◆ **ASSIGNMENT**
Each entry below is to be duplicated precisely.

◆ **GIVEN RECORDS**
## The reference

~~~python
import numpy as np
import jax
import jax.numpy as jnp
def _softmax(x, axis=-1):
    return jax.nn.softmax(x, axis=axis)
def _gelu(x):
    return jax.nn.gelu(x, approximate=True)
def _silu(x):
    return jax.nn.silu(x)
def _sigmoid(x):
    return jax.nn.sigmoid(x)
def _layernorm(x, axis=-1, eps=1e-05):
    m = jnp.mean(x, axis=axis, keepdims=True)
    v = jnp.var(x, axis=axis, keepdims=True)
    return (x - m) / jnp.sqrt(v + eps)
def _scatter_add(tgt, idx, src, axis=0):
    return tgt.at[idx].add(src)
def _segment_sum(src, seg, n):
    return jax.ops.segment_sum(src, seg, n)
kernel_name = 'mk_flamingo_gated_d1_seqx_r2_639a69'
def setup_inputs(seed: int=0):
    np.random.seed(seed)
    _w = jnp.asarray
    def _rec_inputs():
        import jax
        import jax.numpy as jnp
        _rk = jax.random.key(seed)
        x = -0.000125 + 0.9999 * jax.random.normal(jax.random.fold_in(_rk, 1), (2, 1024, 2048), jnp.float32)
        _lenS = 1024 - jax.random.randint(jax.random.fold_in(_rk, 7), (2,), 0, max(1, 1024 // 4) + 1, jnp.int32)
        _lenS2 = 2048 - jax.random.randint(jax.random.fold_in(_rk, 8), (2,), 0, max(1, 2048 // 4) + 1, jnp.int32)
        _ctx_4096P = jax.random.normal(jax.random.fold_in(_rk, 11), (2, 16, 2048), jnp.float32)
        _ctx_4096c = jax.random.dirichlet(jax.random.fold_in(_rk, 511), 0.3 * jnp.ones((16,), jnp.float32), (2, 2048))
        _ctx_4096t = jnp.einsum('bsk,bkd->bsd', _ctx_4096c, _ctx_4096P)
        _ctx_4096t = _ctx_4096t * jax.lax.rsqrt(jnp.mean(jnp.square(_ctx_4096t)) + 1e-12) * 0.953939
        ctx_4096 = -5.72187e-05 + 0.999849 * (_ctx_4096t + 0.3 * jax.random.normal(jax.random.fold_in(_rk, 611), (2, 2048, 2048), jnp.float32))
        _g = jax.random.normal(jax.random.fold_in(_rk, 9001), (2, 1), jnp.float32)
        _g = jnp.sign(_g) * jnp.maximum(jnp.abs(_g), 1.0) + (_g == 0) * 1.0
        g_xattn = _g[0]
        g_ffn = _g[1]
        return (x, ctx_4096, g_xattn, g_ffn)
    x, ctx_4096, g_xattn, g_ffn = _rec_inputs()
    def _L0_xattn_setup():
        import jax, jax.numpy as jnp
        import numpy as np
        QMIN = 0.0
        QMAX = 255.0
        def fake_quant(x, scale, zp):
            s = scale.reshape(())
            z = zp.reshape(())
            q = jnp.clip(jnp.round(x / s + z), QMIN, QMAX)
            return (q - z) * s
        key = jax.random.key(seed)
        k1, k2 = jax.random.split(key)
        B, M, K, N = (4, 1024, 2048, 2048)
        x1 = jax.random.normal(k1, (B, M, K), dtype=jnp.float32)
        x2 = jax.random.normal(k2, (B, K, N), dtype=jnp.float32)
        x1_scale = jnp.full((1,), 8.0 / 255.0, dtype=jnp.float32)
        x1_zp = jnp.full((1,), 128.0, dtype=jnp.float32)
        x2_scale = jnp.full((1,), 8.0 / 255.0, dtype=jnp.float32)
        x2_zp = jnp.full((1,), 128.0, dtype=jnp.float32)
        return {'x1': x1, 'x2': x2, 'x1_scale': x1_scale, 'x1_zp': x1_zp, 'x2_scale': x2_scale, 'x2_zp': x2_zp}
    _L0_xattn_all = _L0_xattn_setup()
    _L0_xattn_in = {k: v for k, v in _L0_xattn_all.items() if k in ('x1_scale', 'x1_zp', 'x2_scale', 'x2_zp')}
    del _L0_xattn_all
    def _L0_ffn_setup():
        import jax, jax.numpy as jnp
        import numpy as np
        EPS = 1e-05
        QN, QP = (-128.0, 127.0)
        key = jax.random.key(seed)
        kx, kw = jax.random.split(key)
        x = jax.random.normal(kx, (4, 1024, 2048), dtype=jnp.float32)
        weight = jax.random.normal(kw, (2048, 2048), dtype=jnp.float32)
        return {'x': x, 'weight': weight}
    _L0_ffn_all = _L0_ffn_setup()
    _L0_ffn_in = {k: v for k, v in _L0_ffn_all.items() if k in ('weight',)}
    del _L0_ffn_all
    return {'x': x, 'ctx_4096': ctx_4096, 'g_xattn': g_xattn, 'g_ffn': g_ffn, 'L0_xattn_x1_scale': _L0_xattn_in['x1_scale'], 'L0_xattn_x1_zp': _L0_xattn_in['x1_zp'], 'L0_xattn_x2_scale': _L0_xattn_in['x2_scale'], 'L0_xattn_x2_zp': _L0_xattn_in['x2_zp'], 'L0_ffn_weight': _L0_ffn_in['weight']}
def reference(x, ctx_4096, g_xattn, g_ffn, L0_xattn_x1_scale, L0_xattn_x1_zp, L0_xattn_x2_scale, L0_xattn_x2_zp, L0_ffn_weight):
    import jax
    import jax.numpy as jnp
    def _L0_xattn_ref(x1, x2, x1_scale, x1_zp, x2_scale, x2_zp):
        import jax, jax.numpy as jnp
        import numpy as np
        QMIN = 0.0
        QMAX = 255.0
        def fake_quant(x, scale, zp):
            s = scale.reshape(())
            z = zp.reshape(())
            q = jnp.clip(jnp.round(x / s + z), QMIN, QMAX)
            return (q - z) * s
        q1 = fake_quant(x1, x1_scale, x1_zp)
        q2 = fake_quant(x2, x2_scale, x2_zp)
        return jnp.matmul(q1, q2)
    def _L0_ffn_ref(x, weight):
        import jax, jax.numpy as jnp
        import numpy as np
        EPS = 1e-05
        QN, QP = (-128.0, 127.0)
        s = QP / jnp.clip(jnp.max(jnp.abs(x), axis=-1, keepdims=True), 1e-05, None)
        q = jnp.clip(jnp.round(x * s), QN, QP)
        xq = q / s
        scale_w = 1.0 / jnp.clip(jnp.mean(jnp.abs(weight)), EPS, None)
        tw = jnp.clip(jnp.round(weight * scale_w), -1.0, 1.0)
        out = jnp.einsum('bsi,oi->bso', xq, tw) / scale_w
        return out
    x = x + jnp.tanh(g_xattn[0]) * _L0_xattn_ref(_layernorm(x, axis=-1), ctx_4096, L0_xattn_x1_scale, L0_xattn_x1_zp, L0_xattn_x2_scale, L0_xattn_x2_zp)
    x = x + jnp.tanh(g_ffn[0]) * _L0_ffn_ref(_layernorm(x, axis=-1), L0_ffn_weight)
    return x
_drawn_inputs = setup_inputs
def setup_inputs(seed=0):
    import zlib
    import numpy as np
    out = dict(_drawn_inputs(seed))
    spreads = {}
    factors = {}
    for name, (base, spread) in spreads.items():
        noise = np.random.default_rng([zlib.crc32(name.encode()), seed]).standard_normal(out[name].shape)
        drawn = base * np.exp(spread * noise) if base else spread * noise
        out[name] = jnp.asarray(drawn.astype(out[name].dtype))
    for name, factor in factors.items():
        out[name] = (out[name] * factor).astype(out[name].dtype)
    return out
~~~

◆ **ANSWER TO THIS TASK**
## The reference

~~~python
import numpy as np
import jax
import jax.numpy as jnp
def _softmax(x, axis=-1):
    return jax.nn.softmax(x, axis=axis)
def _gelu(x):
    return jax.nn.gelu(x, approximate=True)
def _silu(x):
    return jax.nn.silu(x)
def _sigmoid(x):
    return jax.nn.sigmoid(x)
def _layernorm(x, axis=-1, eps=1e-05):
    m = jnp.mean(x, axis=axis, keepdims=True)
    v = jnp.var(x, axis=axis, keepdims=True)
    return (x - m) / jnp.sqrt(v + eps)
def _scatter_add(tgt, idx, src, axis=0):
    return tgt.at[idx].add(src)
def _segment_sum(src, seg, n):
    return jax.ops.segment_sum(src, seg, n)
kernel_name = 'mk_flamingo_gated_d1_seqx_r2_639a69'
def setup_inputs(seed: int=0):
    np.random.seed(seed)
    _w = jnp.asarray
    def _rec_inputs():
        import jax
        import jax.numpy as jnp
        _rk = jax.random.key(seed)
        x = -0.000125 + 0.9999 * jax.random.normal(jax.random.fold_in(_rk, 1), (2, 1024, 2048), jnp.float32)
        _lenS = 1024 - jax.random.randint(jax.random.fold_in(_rk, 7), (2,), 0, max(1, 1024 // 4) + 1, jnp.int32)
        _lenS2 = 2048 - jax.random.randint(jax.random.fold_in(_rk, 8), (2,), 0, max(1, 2048 // 4) + 1, jnp.int32)
        _ctx_4096P = jax.random.normal(jax.random.fold_in(_rk, 11), (2, 16, 2048), jnp.float32)
        _ctx_4096c = jax.random.dirichlet(jax.random.fold_in(_rk, 511), 0.3 * jnp.ones((16,), jnp.float32), (2, 2048))
        _ctx_4096t = jnp.einsum('bsk,bkd->bsd', _ctx_4096c, _ctx_4096P)
        _ctx_4096t = _ctx_4096t * jax.lax.rsqrt(jnp.mean(jnp.square(_ctx_4096t)) + 1e-12) * 0.953939
        ctx_4096 = -5.72187e-05 + 0.999849 * (_ctx_4096t + 0.3 * jax.random.normal(jax.random.fold_in(_rk, 611), (2, 2048, 2048), jnp.float32))
        _g = jax.random.normal(jax.random.fold_in(_rk, 9001), (2, 1), jnp.float32)
        _g = jnp.sign(_g) * jnp.maximum(jnp.abs(_g), 1.0) + (_g == 0) * 1.0
        g_xattn = _g[0]
        g_ffn = _g[1]
        return (x, ctx_4096, g_xattn, g_ffn)
    x, ctx_4096, g_xattn, g_ffn = _rec_inputs()
    def _L0_xattn_setup():
        import jax, jax.numpy as jnp
        import numpy as np
        QMIN = 0.0
        QMAX = 255.0
        def fake_quant(x, scale, zp):
            s = scale.reshape(())
            z = zp.reshape(())
            q = jnp.clip(jnp.round(x / s + z), QMIN, QMAX)
            return (q - z) * s
        key = jax.random.key(seed)
        k1, k2 = jax.random.split(key)
        B, M, K, N = (4, 1024, 2048, 2048)
        x1 = jax.random.normal(k1, (B, M, K), dtype=jnp.float32)
        x2 = jax.random.normal(k2, (B, K, N), dtype=jnp.float32)
        x1_scale = jnp.full((1,), 8.0 / 255.0, dtype=jnp.float32)
        x1_zp = jnp.full((1,), 128.0, dtype=jnp.float32)
        x2_scale = jnp.full((1,), 8.0 / 255.0, dtype=jnp.float32)
        x2_zp = jnp.full((1,), 128.0, dtype=jnp.float32)
        return {'x1': x1, 'x2': x2, 'x1_scale': x1_scale, 'x1_zp': x1_zp, 'x2_scale': x2_scale, 'x2_zp': x2_zp}
    _L0_xattn_all = _L0_xattn_setup()
    _L0_xattn_in = {k: v for k, v in _L0_xattn_all.items() if k in ('x1_scale', 'x1_zp', 'x2_scale', 'x2_zp')}
    del _L0_xattn_all
    def _L0_ffn_setup():
        import jax, jax.numpy as jnp
        import numpy as np
        EPS = 1e-05
        QN, QP = (-128.0, 127.0)
        key = jax.random.key(seed)
        kx, kw = jax.random.split(key)
        x = jax.random.normal(kx, (4, 1024, 2048), dtype=jnp.float32)
        weight = jax.random.normal(kw, (2048, 2048), dtype=jnp.float32)
        return {'x': x, 'weight': weight}
    _L0_ffn_all = _L0_ffn_setup()
    _L0_ffn_in = {k: v for k, v in _L0_ffn_all.items() if k in ('weight',)}
    del _L0_ffn_all
    return {'x': x, 'ctx_4096': ctx_4096, 'g_xattn': g_xattn, 'g_ffn': g_ffn, 'L0_xattn_x1_scale': _L0_xattn_in['x1_scale'], 'L0_xattn_x1_zp': _L0_xattn_in['x1_zp'], 'L0_xattn_x2_scale': _L0_xattn_in['x2_scale'], 'L0_xattn_x2_zp': _L0_xattn_in['x2_zp'], 'L0_ffn_weight': _L0_ffn_in['weight']}
def reference(x, ctx_4096, g_xattn, g_ffn, L0_xattn_x1_scale, L0_xattn_x1_zp, L0_xattn_x2_scale, L0_xattn_x2_zp, L0_ffn_weight):
    import jax
    import jax.numpy as jnp
    def _L0_xattn_ref(x1, x2, x1_scale, x1_zp, x2_scale, x2_zp):
        import jax, jax.numpy as jnp
        import numpy as np
        QMIN = 0.0
        QMAX = 255.0
        def fake_quant(x, scale, zp):
            s = scale.reshape(())
            z = zp.reshape(())
            q = jnp.clip(jnp.round(x / s + z), QMIN, QMAX)
            return (q - z) * s
        q1 = fake_quant(x1, x1_scale, x1_zp)
        q2 = fake_quant(x2, x2_scale, x2_zp)
        return jnp.matmul(q1, q2)
    def _L0_ffn_ref(x, weight):
        import jax, jax.numpy as jnp
        import numpy as np
        EPS = 1e-05
        QN, QP = (-128.0, 127.0)
        s = QP / jnp.clip(jnp.max(jnp.abs(x), axis=-1, keepdims=True), 1e-05, None)
        q = jnp.clip(jnp.round(x * s), QN, QP)
        xq = q / s
        scale_w = 1.0 / jnp.clip(jnp.mean(jnp.abs(weight)), EPS, None)
        tw = jnp.clip(jnp.round(weight * scale_w), -1.0, 1.0)
        out = jnp.einsum('bsi,oi->bso', xq, tw) / scale_w
        return out
    x = x + jnp.tanh(g_xattn[0]) * _L0_xattn_ref(_layernorm(x, axis=-1), ctx_4096, L0_xattn_x1_scale, L0_xattn_x1_zp, L0_xattn_x2_scale, L0_xattn_x2_zp)
    x = x + jnp.tanh(g_ffn[0]) * _L0_ffn_ref(_layernorm(x, axis=-1), L0_ffn_weight)
    return x
_drawn_inputs = setup_inputs
def setup_inputs(seed=0):
    import zlib
    import numpy as np
    out = dict(_drawn_inputs(seed))
    spreads = {}
    factors = {}
    for name, (base, spread) in spreads.items():
        noise = np.random.default_rng([zlib.crc32(name.encode()), seed]).standard_normal(out[name].shape)
        drawn = base * np.exp(spread * noise) if base else spread * noise
        out[name] = jnp.asarray(drawn.astype(out[name].dtype))
    for name, factor in factors.items():
        out[name] = (out[name] * factor).astype(out[name].dtype)
    return out
~~~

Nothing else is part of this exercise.